A natural tendency to want to speak first and focus on our own agenda. This may be the most significant barrier. The desire to speak first can get in the way of our ability to really hear and understand the other person. Remember, you cannot listen and speak at the same time.
Negative perceptions regarding the speaker and/or topic. If you lack enthusiasm for either your communication partner or the subject matter, your ability to listen can be severely limited. This is an example of emotional noise (see below).
Our ability to think much faster than someone can speak. Each of us has the ability to process words 4-5 times faster than a person can speak them. This can lead to impatience if your communication partner is not making his or her points quickly enough.
Internal, external, emotional and cultural noise. By definition, noise is anything that interferes with the accurate transmission of a message between a sender and a receiver. Internal noise refers to distractions that take place within us, such as having something on our mind or being in a rush. This can easily take our attention away from a communication partner. External noise involves distractions that take place around us and diminish our attention. Emotional noise consists of words or circumstances that arouse strong emotions in us and thereby limit our communication effectiveness. Cultural noise is grounded in our differences, such as differences in language, religion, age, race, job position or gender. These differences have the potential to negatively impact our communication.
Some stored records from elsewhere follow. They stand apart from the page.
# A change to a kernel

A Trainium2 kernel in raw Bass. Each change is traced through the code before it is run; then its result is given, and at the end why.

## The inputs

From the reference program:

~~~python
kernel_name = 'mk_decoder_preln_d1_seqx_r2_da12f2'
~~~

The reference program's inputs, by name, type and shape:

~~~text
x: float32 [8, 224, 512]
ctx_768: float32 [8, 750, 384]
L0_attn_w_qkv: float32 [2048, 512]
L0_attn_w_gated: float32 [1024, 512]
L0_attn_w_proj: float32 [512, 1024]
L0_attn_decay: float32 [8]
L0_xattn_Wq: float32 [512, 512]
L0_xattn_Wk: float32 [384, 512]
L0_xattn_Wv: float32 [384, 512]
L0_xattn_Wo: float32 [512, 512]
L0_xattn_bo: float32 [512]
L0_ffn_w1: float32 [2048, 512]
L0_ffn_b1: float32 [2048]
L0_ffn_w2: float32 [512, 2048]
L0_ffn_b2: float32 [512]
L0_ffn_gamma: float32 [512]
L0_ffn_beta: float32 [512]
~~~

The good news is that listening is not as difficult as we sometimes make it out to be. The most important thing to keep in mind is there are two aspects of effective listening. The first, and most obvious, is that listening involves understanding the message being sent by your communication partner in the way they intend. The second, and frequently neglected aspect, is that effective listening involves the articulation of your understanding to your communication partner. In other words, you demonstrate to that person that you clearly understand his or her message. There are several things you can do to improve your listening in both areas:
- Focus on the speaker by making a conscious effort to listen – actually say to yourself, "For the next two minutes, I am only going to listen".
- Make sure the conversation takes place at a time and place where you feel comfortable talking. If you are in a rush, defer the conversation until later.
- Utilize active listening skills. Active listening consists of the listener's attempt to give back (or reflect) what has been stated by the speaker. If you are going to effectively reflect the feelings and content of the speaker's message, then you really have to pay attention. A good way to begin a reflective statement is, “What I hear you saying is…” or “Sounds like you…”
- Utilize good nonverbal behavior to demonstrate to the speaker that you are focusing on their message. For example, always face the person and use an open posture, maintain eye contact (although keep in mind there is a strong cultural element in eye contact - direct eye contact is taboo in some cultures), and use 'following' behaviors such as head nods.
- Pay attention to nonverbal clues from the speaker such as body posture, facial expressions and gestures. Much of the content from the message may be unspoken communication.
- Have patience and be willing to let the speaker take some time to get his or her message across.